## EXTRACTED MATERIAL

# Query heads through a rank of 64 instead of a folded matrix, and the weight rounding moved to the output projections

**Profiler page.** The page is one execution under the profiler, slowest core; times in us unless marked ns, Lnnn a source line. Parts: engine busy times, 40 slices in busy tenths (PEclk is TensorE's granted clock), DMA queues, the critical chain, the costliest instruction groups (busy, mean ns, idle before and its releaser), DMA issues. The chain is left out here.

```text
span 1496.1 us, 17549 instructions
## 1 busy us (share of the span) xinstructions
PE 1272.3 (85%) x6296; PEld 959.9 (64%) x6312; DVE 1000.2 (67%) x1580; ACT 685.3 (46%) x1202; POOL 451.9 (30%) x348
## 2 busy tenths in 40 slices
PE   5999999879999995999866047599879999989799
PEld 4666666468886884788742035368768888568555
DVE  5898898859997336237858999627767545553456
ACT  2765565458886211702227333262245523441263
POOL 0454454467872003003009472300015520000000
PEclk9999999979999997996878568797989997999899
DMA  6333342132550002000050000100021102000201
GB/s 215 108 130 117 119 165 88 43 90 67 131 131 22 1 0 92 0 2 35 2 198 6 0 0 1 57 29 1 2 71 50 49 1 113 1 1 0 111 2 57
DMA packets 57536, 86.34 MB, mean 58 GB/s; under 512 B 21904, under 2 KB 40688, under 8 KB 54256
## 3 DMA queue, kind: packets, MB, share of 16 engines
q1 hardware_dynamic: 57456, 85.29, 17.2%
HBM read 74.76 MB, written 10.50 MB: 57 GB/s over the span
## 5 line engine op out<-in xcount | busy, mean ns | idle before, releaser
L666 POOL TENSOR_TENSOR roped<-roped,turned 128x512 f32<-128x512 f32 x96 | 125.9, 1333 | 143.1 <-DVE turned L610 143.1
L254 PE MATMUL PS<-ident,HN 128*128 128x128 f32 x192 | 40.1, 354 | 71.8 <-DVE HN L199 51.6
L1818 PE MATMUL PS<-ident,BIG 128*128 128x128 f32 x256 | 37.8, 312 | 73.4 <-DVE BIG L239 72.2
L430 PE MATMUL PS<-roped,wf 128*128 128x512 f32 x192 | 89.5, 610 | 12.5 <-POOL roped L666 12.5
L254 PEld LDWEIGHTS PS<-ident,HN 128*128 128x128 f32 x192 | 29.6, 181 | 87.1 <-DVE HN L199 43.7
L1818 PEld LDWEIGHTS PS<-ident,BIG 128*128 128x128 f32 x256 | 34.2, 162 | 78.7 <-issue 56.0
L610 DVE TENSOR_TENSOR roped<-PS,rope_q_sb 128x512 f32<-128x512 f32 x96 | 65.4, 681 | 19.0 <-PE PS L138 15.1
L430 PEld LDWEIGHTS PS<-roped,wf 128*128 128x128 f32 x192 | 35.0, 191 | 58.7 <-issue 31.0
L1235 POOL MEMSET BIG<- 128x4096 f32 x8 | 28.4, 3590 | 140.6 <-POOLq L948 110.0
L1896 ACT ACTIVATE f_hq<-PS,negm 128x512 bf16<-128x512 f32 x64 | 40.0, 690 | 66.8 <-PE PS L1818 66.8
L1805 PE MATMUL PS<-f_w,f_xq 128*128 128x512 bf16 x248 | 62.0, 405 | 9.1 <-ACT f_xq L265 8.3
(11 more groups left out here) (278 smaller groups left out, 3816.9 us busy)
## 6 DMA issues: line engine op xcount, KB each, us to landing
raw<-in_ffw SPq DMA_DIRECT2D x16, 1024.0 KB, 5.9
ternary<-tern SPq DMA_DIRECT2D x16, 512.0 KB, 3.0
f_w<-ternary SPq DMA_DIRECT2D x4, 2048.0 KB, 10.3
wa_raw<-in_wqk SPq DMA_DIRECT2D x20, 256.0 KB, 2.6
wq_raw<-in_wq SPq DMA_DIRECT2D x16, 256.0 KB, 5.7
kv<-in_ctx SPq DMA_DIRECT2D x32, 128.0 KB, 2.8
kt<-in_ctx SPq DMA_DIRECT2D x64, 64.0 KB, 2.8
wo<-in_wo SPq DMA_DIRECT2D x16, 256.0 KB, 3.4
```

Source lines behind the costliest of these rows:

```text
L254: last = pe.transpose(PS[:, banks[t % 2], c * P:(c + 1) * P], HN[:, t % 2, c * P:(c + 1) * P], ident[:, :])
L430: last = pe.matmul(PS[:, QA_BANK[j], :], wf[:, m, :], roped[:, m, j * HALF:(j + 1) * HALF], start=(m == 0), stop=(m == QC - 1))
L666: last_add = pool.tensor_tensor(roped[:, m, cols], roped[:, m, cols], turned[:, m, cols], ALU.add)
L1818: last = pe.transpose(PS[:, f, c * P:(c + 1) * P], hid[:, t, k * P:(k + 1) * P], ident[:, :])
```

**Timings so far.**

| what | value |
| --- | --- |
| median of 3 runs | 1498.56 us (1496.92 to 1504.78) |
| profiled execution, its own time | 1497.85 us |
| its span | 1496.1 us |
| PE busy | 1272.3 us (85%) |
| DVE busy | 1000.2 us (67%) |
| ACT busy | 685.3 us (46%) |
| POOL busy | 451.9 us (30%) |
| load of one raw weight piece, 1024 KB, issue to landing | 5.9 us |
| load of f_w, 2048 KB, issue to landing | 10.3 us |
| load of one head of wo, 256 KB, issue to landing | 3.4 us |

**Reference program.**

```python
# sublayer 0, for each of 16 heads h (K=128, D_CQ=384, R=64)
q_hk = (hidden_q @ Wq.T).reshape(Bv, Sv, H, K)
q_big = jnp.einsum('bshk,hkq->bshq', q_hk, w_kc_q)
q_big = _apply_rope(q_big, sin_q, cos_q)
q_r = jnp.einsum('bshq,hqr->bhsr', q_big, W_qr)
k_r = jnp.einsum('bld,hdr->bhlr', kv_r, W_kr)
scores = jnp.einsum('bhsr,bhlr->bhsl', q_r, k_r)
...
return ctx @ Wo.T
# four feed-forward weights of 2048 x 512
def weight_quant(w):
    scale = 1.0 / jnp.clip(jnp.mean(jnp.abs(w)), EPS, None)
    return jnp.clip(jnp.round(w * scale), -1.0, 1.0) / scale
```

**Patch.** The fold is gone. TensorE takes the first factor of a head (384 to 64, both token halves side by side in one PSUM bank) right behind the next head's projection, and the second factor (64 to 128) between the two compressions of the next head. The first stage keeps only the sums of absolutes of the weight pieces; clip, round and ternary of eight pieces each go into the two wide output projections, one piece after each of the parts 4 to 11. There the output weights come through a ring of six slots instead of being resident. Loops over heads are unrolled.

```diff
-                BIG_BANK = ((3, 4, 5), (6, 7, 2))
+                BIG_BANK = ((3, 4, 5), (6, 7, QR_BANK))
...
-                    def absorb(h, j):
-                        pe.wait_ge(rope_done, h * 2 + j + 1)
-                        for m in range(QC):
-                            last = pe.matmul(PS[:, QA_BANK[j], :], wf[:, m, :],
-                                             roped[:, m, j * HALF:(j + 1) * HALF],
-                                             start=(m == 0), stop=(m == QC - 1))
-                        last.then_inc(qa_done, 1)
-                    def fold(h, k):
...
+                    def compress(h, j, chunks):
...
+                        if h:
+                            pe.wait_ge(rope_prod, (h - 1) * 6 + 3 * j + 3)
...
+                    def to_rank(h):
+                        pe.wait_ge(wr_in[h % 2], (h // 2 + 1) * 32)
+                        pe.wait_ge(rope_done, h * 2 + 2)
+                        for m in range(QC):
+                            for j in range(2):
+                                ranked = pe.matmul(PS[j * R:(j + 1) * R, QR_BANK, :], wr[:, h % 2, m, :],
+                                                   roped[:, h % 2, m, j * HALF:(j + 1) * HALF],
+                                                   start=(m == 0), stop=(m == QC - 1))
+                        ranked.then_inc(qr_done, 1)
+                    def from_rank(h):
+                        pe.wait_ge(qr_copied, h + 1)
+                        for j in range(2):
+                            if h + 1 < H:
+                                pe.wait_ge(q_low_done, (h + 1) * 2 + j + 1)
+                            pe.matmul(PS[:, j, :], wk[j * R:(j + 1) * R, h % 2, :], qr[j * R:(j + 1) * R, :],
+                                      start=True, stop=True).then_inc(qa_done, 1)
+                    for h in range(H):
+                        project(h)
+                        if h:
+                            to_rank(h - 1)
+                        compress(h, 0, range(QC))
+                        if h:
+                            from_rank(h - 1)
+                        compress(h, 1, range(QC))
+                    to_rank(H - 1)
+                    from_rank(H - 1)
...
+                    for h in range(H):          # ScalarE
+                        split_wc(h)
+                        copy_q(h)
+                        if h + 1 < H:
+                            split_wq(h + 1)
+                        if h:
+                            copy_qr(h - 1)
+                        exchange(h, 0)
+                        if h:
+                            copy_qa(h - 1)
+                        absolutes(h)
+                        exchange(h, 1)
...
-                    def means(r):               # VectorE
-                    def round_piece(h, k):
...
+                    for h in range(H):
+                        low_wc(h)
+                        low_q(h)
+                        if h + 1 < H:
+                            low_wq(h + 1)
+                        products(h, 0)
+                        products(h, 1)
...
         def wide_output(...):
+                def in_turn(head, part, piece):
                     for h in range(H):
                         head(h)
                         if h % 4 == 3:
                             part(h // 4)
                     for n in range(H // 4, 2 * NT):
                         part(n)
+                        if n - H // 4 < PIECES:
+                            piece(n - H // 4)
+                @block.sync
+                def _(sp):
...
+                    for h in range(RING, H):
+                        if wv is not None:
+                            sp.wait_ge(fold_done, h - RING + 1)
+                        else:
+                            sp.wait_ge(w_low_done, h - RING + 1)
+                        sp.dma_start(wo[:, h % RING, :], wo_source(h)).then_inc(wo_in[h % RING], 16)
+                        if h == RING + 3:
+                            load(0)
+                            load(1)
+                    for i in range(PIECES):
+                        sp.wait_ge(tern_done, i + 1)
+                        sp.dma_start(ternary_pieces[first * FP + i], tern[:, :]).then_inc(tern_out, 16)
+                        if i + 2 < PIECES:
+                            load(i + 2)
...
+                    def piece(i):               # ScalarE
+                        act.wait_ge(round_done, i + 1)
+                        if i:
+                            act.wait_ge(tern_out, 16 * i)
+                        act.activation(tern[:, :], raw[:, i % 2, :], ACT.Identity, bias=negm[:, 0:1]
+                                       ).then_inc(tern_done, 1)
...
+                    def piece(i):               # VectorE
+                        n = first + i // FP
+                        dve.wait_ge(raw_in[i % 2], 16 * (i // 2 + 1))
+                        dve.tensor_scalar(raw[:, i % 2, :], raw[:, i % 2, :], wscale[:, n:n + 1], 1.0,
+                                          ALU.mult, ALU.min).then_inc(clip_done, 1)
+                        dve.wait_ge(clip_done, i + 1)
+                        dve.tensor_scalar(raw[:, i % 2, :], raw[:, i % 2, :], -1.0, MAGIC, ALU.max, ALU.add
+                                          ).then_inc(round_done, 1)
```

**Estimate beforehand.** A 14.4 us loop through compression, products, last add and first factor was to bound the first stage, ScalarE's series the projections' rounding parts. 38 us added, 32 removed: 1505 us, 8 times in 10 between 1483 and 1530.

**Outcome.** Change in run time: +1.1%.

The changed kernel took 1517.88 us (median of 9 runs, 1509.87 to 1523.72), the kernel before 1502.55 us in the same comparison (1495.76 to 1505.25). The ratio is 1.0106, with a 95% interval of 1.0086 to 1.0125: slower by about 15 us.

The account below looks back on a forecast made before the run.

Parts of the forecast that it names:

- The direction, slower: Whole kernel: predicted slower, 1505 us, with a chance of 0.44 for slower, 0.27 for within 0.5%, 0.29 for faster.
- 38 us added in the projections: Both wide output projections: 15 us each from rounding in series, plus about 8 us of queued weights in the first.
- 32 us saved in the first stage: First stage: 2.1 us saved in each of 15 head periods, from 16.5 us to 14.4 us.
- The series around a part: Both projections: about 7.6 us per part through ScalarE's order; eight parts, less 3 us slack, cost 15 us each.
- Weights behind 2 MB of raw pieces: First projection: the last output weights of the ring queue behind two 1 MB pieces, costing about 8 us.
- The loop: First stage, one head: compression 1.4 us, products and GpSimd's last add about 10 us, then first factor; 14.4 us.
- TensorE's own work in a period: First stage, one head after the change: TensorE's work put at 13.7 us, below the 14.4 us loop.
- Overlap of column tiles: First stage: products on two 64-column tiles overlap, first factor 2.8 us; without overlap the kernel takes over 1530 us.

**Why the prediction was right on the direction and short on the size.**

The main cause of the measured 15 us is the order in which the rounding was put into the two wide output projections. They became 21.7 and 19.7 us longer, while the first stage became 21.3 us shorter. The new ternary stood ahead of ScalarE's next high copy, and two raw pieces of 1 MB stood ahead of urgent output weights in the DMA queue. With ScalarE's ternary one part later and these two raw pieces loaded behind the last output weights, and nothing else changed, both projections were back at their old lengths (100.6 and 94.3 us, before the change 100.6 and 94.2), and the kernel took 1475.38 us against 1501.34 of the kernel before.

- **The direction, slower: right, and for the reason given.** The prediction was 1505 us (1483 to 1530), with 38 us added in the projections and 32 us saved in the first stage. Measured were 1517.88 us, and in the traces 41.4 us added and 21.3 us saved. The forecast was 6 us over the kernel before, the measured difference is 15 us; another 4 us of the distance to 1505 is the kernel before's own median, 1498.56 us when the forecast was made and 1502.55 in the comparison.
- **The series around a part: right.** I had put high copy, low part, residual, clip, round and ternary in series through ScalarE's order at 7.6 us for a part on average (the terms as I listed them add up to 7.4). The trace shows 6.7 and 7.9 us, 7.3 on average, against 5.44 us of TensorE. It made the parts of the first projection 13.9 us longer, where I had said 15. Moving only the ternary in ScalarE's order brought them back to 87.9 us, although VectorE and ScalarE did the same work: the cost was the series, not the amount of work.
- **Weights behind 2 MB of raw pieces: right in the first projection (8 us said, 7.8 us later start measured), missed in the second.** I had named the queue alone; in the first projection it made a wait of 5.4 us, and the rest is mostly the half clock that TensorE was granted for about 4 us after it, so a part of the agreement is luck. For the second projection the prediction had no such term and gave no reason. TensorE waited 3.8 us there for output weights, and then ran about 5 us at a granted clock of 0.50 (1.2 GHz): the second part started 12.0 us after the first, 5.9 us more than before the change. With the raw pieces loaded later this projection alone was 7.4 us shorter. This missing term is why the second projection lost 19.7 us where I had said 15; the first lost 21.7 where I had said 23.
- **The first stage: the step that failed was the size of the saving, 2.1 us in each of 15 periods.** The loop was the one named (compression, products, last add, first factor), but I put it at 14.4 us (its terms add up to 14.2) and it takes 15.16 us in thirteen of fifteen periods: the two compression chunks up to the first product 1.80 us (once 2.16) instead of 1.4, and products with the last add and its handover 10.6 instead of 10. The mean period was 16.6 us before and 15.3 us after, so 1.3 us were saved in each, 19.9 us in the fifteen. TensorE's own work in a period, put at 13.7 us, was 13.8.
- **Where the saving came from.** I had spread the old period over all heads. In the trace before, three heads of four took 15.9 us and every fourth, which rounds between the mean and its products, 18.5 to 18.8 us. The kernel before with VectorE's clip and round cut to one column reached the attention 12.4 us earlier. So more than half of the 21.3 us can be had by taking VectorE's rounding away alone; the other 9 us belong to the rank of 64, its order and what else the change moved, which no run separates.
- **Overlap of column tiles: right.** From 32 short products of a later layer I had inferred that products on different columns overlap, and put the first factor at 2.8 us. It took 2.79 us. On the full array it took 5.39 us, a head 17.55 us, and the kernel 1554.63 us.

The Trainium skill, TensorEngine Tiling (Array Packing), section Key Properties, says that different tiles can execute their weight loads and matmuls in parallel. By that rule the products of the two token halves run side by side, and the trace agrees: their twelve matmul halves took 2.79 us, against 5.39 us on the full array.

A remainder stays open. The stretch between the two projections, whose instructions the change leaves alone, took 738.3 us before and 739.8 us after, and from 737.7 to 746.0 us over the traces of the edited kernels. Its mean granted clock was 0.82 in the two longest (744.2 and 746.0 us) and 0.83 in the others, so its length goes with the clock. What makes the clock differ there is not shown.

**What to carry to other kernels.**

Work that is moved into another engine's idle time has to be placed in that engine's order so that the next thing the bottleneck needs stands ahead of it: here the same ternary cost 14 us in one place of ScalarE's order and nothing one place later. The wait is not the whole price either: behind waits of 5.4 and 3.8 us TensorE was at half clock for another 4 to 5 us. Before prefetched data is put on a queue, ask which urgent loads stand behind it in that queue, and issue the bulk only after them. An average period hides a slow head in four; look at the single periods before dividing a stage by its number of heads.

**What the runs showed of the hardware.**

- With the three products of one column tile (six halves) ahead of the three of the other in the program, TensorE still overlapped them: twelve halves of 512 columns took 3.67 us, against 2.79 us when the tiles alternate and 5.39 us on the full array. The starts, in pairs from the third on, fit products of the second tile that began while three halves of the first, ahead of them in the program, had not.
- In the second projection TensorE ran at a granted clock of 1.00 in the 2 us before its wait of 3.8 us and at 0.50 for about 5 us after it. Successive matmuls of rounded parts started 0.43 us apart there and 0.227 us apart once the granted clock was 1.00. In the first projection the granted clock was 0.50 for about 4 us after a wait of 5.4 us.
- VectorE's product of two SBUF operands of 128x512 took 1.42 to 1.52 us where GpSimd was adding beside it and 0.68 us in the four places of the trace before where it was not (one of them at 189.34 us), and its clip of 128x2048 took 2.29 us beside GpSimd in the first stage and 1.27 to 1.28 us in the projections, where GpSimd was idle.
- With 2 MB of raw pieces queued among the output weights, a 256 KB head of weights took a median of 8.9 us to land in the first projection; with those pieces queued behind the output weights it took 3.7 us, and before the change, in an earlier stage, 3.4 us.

## WORK INSTRUCTION
Count how many lines in the data above include the string "turned", and write only that number.

## TASK RESPONSE
2